◆ INSTRUCTIONS FOR THE TASK
The answer must consist of every line below that holds the word "expected".

◆ EXERCISE INPUTS
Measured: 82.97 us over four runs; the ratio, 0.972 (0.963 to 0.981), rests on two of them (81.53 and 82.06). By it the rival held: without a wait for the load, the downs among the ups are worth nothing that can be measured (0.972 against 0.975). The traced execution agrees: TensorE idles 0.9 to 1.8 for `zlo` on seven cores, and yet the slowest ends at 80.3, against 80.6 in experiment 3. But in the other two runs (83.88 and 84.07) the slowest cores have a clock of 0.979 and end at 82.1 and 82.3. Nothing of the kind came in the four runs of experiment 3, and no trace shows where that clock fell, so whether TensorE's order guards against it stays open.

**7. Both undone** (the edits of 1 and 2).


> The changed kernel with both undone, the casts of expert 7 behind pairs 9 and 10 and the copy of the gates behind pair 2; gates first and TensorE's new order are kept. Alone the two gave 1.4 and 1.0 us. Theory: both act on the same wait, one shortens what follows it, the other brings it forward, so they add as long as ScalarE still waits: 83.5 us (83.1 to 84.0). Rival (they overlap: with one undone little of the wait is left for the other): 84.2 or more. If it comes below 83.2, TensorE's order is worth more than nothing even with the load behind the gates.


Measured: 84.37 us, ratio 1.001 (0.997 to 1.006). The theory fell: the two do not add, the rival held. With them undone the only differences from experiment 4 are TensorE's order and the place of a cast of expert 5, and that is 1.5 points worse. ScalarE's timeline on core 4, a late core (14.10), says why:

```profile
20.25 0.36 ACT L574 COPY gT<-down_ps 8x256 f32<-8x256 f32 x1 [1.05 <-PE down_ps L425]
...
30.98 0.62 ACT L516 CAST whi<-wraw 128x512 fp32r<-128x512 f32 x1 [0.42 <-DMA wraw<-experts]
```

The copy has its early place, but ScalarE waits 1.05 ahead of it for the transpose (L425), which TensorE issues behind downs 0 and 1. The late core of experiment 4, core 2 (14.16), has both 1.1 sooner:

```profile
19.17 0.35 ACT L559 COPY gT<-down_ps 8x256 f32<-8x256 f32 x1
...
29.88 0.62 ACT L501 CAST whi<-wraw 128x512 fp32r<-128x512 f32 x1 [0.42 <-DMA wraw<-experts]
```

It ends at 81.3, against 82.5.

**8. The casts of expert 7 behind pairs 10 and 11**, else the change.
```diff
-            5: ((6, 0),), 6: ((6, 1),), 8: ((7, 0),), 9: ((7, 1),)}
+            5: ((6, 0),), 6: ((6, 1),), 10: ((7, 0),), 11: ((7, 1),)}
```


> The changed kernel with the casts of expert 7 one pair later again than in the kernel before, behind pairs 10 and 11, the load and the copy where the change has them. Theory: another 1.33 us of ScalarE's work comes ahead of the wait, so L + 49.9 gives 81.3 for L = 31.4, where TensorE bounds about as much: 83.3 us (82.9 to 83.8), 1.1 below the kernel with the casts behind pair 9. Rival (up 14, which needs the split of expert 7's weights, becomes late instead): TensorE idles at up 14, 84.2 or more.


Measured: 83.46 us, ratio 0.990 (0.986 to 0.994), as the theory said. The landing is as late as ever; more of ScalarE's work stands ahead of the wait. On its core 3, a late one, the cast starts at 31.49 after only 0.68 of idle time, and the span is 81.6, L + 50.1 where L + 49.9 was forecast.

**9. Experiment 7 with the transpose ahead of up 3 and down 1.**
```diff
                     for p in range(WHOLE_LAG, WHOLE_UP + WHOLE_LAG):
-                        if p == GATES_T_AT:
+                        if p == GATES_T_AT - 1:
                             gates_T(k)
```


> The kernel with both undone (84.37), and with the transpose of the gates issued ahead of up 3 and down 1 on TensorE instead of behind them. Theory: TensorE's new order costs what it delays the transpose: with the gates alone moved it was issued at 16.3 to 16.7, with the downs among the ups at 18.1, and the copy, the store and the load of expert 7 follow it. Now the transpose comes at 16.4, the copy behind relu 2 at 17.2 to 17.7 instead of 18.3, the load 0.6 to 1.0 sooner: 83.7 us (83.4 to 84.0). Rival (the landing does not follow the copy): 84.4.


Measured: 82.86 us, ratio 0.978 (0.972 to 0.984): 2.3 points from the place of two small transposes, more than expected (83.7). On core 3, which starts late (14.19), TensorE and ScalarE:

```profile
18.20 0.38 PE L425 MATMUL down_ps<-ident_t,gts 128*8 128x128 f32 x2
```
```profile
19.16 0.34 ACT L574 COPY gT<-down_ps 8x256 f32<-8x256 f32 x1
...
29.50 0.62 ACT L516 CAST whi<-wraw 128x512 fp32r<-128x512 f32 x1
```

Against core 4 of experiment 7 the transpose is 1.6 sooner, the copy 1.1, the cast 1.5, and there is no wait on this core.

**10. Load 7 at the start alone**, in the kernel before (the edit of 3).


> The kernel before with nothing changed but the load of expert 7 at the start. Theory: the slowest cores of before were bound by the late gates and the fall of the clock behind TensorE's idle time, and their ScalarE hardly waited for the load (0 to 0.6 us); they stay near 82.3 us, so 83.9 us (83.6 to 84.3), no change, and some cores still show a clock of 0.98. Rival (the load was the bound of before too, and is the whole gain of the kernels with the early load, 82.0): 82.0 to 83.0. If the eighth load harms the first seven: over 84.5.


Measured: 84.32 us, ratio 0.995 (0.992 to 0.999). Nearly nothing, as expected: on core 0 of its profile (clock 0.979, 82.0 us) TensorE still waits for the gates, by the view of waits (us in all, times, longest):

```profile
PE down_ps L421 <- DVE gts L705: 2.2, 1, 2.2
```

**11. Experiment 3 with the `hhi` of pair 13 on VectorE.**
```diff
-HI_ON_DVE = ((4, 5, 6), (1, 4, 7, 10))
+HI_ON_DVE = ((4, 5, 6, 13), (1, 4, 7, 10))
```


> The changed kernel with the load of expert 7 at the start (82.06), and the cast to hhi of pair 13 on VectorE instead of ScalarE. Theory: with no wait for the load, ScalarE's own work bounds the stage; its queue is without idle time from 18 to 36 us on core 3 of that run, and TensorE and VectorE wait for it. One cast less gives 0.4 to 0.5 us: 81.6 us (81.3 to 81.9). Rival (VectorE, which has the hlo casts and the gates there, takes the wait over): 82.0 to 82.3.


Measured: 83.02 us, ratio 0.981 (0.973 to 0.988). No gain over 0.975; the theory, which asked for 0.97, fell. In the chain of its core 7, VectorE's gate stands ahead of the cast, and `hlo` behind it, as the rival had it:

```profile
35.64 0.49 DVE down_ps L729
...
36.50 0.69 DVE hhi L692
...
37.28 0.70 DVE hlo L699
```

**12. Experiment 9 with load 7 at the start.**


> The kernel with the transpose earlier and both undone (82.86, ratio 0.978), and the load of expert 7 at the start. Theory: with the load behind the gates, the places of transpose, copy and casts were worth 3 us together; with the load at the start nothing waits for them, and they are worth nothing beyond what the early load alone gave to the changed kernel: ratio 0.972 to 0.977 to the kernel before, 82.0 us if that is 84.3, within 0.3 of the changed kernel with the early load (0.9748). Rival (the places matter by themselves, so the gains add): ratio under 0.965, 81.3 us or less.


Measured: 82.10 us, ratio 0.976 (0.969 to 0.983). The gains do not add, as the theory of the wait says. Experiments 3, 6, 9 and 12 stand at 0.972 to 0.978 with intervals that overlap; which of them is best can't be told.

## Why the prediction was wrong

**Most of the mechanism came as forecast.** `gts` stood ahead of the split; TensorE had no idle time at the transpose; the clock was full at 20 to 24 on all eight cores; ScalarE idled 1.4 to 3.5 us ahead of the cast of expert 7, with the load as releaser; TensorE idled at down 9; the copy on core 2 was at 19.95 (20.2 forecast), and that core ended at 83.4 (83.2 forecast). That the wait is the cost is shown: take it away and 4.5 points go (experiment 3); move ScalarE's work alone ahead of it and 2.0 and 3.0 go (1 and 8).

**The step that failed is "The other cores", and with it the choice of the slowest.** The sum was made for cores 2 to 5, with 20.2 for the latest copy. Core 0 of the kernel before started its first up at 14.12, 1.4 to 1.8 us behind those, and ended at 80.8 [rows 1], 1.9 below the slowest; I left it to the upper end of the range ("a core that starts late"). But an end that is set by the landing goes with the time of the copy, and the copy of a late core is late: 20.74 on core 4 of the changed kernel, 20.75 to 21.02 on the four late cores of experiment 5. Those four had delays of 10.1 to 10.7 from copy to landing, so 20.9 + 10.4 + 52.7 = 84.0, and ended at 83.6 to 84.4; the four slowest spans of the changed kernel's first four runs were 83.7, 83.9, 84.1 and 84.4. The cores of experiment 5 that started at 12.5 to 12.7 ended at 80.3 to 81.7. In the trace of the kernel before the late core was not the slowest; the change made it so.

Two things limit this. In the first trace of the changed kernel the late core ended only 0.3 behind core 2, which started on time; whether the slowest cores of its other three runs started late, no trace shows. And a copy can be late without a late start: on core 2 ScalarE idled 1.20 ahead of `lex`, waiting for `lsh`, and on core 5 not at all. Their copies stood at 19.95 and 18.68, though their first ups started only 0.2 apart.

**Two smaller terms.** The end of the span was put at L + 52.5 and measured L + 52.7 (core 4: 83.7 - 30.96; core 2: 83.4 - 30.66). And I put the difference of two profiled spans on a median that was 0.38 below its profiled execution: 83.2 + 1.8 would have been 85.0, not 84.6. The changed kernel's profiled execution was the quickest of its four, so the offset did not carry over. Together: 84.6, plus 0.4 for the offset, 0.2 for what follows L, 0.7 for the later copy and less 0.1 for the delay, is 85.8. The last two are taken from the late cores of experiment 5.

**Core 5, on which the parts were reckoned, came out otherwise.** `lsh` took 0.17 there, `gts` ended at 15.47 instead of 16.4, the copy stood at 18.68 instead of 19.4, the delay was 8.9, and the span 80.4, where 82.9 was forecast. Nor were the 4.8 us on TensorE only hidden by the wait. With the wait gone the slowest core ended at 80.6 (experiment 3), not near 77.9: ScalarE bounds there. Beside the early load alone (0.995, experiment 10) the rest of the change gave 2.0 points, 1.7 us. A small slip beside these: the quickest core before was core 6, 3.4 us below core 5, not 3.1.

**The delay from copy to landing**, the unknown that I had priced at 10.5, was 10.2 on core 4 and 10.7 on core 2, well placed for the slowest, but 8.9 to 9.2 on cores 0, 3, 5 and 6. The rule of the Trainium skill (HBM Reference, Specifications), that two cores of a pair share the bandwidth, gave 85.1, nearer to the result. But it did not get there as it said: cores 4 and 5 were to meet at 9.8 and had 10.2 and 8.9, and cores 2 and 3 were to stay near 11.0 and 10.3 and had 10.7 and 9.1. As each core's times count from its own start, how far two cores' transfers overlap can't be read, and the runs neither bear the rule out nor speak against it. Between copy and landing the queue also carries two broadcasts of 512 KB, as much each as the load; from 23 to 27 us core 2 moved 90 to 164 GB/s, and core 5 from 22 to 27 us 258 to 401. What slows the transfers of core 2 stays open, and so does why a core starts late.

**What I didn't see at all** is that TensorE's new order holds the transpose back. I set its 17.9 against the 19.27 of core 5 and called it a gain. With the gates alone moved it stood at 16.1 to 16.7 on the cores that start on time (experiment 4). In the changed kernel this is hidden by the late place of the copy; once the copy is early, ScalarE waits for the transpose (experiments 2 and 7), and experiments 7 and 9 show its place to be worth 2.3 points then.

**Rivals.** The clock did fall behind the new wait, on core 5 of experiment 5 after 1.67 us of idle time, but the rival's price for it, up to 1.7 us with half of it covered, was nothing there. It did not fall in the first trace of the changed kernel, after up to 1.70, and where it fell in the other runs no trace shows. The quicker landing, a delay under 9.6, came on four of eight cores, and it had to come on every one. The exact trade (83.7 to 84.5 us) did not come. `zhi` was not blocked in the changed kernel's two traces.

◆ RESPONSE TO THE TASK
Measured: 82.86 us, ratio 0.978 (0.972 to 0.984): 2.3 points from the place of two small transposes, more than expected (83.7). On core 3, which starts late (14.19), TensorE and ScalarE:
Measured: 84.32 us, ratio 0.995 (0.992 to 0.999). Nearly nothing, as expected: on core 0 of its profile (clock 0.979, 82.0 us) TensorE still waits for the gates, by the view of waits (us in all, times, longest):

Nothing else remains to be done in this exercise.